Updated: October 2, 2025
Location: Montrouge, 1, France

Senior Principal Medical Writer – Regulatory – Oncology – Single Sponsor

• Develop regulatory documents for submission to regulatory agencies globally, in accordance with ICH and other global guidelines, standards and processes, and Incyte authoring standards, as applicable, in adherence with study/project timelines and corporate objectives.
• Manage medical writing projects, including developing timelines and communication with cross‑functional team members to maintain awareness of review cycles and expectations.
• Participate in cross‑functional meetings to provide input regarding medical writing deliverables, timelines, and any process(es) needed for the completion of regulatory documents.
• Review other documents associated with the assigned project(s) (e.g., Protocols and Statistical Analysis Plans), as appropriate.
• Participate in cross‑functional process improvement initiatives.
• Define and write standard operating procedures and best practices for efficient preparation of quality documents.
• Manage internal and contract medical writing resources as required to ensure timely completion of assigned projects.
• Mentor more junior medical writing staff.
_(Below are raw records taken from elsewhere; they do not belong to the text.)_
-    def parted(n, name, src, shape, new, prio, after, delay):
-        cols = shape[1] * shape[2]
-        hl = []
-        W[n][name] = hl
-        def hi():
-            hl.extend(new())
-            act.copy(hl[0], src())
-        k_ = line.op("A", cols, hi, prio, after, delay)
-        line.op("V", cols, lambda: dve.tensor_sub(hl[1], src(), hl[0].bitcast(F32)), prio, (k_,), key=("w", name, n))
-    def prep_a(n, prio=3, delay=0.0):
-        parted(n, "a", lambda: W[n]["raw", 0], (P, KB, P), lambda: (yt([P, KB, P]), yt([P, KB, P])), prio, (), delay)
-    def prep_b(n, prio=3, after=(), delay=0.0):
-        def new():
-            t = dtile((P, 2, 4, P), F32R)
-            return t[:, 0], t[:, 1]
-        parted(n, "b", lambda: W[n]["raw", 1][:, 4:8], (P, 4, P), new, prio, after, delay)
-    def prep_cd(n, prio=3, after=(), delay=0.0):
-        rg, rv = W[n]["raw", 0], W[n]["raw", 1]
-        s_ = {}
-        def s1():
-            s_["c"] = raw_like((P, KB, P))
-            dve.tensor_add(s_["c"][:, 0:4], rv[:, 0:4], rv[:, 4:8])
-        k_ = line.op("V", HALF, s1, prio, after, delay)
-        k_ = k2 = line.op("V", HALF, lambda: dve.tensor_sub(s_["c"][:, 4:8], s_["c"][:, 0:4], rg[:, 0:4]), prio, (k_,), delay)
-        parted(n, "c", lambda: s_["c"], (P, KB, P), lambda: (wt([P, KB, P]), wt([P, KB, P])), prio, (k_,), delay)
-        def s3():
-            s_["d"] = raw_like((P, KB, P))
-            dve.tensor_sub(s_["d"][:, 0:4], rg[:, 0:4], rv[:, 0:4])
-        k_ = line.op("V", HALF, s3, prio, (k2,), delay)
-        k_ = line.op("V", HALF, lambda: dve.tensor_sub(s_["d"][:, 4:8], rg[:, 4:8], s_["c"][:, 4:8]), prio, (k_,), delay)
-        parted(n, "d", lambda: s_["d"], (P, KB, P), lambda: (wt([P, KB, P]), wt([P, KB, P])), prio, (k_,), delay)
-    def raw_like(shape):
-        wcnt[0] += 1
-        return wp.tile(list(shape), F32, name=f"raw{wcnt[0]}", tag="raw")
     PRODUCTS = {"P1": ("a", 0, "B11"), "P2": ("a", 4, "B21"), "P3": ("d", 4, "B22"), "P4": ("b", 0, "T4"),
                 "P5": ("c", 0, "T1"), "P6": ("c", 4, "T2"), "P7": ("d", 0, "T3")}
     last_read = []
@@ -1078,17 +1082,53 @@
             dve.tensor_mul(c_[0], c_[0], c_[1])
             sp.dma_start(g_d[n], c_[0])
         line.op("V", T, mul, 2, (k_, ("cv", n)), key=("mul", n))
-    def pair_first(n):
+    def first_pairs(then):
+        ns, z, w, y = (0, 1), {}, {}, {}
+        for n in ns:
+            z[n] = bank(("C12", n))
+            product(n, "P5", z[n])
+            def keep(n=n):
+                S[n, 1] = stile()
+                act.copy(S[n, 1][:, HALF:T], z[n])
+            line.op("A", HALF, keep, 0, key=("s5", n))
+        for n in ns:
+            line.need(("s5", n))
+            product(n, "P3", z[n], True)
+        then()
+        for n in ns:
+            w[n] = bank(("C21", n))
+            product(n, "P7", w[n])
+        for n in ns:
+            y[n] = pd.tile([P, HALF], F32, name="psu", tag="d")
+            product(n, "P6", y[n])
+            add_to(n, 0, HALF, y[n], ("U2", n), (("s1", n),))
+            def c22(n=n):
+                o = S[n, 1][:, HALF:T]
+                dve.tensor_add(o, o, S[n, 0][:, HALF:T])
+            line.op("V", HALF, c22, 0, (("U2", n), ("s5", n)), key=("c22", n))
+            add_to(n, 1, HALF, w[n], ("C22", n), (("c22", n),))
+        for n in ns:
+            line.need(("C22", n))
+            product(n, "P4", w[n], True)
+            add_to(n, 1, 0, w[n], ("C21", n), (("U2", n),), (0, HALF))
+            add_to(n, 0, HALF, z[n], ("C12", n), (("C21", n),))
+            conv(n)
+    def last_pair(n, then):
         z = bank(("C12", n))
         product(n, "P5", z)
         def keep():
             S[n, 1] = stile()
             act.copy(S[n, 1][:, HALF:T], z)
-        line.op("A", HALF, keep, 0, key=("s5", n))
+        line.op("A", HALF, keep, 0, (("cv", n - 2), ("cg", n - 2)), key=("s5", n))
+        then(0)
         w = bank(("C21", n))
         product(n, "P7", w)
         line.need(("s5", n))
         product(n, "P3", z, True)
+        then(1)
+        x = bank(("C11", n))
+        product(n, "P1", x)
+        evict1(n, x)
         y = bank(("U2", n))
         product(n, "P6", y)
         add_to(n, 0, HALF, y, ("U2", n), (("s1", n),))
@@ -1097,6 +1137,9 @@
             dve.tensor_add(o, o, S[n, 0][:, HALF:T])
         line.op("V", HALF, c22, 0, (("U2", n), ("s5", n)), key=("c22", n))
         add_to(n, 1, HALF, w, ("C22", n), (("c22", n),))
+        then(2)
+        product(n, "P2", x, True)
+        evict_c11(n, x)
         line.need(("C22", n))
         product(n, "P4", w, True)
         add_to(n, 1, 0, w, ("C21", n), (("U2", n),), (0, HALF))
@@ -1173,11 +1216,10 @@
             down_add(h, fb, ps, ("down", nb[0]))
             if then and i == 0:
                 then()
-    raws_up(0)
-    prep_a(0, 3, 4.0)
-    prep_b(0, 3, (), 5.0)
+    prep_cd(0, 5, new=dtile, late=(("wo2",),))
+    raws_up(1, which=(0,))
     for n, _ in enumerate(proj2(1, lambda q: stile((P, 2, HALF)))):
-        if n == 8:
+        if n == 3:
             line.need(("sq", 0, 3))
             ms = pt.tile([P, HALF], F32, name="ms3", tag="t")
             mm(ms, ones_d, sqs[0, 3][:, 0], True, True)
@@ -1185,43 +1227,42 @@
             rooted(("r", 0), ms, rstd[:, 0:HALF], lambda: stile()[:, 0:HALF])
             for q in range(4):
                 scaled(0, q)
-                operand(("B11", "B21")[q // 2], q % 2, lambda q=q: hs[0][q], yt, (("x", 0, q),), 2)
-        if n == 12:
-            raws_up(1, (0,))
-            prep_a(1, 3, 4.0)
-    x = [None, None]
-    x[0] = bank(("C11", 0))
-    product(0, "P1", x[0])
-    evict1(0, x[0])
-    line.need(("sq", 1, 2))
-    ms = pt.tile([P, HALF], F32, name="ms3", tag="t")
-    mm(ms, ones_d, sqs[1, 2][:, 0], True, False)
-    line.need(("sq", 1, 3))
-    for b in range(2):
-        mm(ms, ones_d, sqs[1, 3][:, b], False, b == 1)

The Associate Director, Principal Medical Writer I is responsible for the development of clinical documents for submissions to regulatory authorities globally. Provides strategic direction to cross‑functional project teams with minimal oversight to ensure that clinical documents (e.g., Investigators' Brochures [IBs], Clinical Study Reports [CSRs], and marketing authorization submission documents) accurately and consistently present key data‑driven clinical messages in accordance with program goals and regulatory requirements. Writes or provides direction and leadership to other writers to ensure the timely delivery of high quality documents that are scientifically rigorous, logically organized, and have accurate data presentation and interpretation. Oversees the medical writing activities of multiple compounds and serves as lead writer for individual summary documents. Has a broad understanding of clinical research processes and global regulatory document standards. Mentors less experienced writers. Reports to a Director of Medical Writing or above.
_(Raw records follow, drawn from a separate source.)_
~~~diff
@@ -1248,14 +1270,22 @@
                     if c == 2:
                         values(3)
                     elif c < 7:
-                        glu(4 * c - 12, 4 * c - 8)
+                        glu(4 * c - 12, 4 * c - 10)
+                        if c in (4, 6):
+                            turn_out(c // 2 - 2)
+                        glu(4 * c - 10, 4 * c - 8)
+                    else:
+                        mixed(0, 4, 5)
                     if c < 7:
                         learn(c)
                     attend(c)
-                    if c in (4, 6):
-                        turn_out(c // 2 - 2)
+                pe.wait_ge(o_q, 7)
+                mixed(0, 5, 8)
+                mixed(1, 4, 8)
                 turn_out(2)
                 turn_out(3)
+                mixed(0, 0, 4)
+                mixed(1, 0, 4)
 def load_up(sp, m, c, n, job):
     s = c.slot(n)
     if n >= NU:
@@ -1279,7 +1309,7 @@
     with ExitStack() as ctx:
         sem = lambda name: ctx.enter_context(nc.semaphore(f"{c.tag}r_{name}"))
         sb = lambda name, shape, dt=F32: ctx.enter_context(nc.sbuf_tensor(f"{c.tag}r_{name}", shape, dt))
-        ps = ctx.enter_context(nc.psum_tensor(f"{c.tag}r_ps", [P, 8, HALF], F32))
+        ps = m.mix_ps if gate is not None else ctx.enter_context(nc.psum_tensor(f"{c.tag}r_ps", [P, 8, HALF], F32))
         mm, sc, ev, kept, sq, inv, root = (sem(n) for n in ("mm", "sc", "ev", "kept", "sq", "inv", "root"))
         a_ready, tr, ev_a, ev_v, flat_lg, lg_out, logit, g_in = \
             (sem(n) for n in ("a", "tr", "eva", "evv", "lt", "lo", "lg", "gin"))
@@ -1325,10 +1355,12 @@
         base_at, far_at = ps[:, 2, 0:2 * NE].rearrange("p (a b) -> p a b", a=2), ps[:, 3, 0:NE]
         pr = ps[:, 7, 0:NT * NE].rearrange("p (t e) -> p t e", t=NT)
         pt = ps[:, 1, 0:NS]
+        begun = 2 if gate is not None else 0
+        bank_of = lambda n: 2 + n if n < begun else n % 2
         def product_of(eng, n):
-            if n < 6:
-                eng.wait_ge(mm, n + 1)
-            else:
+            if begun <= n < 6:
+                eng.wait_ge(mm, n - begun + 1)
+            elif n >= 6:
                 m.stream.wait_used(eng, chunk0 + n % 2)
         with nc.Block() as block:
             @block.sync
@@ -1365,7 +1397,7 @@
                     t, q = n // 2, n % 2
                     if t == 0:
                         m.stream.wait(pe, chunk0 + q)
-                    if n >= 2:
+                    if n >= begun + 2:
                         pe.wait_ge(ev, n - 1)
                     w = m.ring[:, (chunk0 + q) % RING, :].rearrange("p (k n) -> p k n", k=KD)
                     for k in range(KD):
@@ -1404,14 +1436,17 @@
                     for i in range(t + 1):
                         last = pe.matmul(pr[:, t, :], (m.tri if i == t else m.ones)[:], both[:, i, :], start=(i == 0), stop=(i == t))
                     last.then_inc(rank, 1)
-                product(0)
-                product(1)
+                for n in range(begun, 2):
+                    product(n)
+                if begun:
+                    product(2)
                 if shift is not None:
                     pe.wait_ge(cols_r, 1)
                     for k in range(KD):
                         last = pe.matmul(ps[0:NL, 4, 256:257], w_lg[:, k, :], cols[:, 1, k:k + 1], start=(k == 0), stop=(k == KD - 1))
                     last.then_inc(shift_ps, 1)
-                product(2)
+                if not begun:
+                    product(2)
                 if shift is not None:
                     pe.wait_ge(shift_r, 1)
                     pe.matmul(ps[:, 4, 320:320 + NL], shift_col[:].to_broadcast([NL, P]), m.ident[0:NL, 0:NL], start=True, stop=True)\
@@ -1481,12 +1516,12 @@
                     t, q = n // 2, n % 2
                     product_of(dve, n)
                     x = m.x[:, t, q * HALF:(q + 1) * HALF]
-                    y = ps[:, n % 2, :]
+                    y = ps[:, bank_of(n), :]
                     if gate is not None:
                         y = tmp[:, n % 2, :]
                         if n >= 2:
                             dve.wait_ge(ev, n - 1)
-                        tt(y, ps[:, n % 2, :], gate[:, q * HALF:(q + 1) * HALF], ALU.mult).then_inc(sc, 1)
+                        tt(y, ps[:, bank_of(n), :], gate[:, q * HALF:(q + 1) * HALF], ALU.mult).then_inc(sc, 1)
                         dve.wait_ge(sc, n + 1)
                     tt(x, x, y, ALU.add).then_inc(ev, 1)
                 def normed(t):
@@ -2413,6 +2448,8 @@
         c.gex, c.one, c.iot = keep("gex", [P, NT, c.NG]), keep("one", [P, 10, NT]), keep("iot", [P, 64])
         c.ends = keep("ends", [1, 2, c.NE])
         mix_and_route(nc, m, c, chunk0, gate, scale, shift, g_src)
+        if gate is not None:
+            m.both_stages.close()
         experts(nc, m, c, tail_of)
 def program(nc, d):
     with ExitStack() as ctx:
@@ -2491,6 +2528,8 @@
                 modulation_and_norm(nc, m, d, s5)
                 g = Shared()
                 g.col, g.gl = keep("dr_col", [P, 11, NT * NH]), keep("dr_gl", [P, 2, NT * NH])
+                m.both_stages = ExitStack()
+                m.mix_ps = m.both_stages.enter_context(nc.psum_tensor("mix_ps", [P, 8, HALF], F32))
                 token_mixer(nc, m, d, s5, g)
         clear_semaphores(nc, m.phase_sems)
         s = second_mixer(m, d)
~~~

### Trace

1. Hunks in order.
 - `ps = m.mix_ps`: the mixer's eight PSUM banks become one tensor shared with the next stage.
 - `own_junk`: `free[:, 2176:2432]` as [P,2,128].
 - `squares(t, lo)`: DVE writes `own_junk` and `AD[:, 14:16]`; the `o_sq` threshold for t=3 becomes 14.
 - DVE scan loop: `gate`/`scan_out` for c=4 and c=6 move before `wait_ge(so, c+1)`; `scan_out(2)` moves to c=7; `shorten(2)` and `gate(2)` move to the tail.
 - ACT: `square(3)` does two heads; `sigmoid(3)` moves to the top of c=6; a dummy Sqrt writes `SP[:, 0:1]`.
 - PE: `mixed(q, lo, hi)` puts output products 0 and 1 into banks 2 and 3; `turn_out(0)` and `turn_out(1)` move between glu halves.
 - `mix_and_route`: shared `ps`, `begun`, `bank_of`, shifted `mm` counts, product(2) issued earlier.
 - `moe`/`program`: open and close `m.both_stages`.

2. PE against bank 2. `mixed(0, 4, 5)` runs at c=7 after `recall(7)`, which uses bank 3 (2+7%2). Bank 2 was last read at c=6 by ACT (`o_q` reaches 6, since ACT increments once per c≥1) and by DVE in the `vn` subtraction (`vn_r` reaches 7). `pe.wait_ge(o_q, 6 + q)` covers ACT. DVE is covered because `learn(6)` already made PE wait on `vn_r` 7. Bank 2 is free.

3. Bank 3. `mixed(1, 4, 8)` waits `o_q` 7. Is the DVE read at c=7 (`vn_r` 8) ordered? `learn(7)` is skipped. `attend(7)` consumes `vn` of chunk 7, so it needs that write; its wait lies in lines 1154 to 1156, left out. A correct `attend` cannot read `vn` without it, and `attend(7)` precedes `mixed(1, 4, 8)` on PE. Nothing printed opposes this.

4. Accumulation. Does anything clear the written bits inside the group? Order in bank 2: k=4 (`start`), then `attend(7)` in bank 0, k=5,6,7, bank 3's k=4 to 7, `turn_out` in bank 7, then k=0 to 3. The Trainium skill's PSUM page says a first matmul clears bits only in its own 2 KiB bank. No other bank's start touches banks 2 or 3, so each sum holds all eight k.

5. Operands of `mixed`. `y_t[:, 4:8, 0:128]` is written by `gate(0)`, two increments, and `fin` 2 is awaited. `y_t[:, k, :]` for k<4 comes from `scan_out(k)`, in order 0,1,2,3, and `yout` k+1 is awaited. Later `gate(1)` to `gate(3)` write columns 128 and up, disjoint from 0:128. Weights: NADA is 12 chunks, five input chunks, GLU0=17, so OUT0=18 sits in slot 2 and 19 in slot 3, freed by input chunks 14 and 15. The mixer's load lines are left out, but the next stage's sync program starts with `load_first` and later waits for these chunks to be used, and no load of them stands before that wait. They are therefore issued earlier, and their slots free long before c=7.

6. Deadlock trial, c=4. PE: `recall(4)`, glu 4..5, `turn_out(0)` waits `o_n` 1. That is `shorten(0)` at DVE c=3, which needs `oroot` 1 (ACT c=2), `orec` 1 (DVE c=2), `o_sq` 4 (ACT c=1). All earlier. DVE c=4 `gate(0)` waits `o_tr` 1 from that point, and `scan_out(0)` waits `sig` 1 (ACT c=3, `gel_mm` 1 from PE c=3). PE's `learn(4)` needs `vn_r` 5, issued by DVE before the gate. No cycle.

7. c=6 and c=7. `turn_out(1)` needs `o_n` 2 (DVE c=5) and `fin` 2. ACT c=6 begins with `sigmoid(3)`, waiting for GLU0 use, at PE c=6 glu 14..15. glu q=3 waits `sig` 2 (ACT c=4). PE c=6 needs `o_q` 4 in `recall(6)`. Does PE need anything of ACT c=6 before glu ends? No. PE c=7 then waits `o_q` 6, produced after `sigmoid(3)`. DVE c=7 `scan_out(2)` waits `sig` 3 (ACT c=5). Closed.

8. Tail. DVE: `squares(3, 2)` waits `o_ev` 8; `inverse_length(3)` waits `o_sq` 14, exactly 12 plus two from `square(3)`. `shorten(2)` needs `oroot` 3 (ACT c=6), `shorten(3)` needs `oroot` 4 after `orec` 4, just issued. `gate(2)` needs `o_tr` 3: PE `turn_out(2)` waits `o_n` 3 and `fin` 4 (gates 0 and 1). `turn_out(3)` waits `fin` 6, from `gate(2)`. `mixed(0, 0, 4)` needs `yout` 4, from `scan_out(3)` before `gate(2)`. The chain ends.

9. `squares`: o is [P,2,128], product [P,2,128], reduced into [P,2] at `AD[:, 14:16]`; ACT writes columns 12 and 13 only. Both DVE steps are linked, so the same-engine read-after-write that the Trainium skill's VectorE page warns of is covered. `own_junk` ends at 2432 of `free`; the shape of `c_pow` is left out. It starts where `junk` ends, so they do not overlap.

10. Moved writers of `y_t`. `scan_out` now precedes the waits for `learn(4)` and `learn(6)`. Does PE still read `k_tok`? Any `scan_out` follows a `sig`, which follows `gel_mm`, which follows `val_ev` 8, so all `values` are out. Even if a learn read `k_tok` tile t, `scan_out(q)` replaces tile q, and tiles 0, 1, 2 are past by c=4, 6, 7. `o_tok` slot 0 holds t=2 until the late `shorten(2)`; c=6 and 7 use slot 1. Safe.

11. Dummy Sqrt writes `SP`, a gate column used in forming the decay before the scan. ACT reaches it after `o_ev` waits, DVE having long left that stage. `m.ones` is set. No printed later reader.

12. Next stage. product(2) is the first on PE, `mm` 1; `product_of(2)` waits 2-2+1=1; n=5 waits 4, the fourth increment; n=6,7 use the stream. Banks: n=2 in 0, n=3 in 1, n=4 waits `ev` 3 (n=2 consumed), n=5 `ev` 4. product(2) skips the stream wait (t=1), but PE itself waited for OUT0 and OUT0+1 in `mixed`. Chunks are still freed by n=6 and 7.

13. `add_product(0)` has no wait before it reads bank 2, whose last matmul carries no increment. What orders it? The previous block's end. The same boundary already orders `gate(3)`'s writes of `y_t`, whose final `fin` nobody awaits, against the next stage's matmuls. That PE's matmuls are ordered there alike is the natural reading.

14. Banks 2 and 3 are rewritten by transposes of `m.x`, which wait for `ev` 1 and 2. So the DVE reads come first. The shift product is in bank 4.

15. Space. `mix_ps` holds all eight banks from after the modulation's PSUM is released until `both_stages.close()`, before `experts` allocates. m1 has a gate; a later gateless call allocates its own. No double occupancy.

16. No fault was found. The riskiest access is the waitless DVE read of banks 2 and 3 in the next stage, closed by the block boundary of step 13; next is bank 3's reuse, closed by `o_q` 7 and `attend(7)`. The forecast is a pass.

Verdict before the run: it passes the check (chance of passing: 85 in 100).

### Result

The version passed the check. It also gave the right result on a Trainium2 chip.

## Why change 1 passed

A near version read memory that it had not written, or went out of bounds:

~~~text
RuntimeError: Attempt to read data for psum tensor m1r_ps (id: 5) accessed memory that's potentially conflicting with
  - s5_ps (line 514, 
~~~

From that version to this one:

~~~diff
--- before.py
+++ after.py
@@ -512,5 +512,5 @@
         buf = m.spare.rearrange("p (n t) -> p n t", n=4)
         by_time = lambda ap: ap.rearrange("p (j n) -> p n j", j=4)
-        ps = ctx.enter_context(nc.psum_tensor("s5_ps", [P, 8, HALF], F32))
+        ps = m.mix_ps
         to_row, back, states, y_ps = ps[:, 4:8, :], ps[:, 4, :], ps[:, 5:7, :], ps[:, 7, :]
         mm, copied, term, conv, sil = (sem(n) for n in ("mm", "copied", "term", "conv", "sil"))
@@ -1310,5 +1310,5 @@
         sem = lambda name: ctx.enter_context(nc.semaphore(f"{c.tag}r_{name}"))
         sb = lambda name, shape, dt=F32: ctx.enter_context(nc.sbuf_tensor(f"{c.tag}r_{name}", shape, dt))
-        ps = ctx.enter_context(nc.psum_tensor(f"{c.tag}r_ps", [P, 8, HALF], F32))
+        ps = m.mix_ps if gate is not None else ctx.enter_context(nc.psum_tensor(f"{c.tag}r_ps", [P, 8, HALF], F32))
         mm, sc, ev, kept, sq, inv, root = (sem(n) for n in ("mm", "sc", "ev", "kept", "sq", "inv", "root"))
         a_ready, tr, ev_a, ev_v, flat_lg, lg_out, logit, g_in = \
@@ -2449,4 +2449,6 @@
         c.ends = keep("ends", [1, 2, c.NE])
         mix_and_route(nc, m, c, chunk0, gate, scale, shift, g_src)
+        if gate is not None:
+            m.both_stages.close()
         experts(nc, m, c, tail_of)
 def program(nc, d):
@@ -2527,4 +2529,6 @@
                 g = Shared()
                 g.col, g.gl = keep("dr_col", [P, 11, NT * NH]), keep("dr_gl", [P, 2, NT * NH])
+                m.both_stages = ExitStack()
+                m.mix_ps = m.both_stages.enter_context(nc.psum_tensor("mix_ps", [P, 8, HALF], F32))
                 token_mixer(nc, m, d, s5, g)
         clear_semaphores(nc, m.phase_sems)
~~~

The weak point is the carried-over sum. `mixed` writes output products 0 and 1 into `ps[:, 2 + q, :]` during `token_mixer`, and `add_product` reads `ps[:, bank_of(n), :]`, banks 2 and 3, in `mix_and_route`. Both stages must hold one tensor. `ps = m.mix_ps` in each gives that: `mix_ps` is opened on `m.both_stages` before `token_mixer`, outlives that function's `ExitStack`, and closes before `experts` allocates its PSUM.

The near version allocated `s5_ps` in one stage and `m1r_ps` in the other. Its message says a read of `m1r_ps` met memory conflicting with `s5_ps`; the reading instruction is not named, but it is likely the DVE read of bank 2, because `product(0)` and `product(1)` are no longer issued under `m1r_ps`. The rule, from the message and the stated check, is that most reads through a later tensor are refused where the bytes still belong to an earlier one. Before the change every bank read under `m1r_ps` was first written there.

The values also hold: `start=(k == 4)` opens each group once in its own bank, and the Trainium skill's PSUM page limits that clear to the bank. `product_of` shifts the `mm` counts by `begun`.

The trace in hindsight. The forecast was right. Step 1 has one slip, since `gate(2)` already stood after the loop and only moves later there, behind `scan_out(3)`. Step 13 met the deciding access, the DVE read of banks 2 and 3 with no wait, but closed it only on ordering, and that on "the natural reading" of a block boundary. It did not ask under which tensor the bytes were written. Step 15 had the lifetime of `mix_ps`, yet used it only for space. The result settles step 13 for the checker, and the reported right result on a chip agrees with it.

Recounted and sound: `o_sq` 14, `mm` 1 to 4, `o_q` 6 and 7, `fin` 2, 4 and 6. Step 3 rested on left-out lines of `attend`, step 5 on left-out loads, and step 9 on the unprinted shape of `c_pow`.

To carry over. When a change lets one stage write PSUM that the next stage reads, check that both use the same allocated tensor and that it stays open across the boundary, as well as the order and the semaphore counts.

Salary Range: $114,000.00 – $210,900.00
Benefits may include a company car or car allowance, health benefits (medical, dental, vision), company match 401(k), eligibility to participate in employee stock purchase plan, eligibility to earn commissions/bonus, and flexible paid time off (PTO) and sick time. Eligible for paid sick time per applicable state and municipal regulations.

We are committed to compliance with the Americans with Disabilities Act, including the provision of reasonable accommodations, when appropriate, to assist employees or applicants to perform the essential functions of the job. The Company is also committed to compliance with the EU Equality Directive and is committed to equal employment opportunity for all employees and applicants.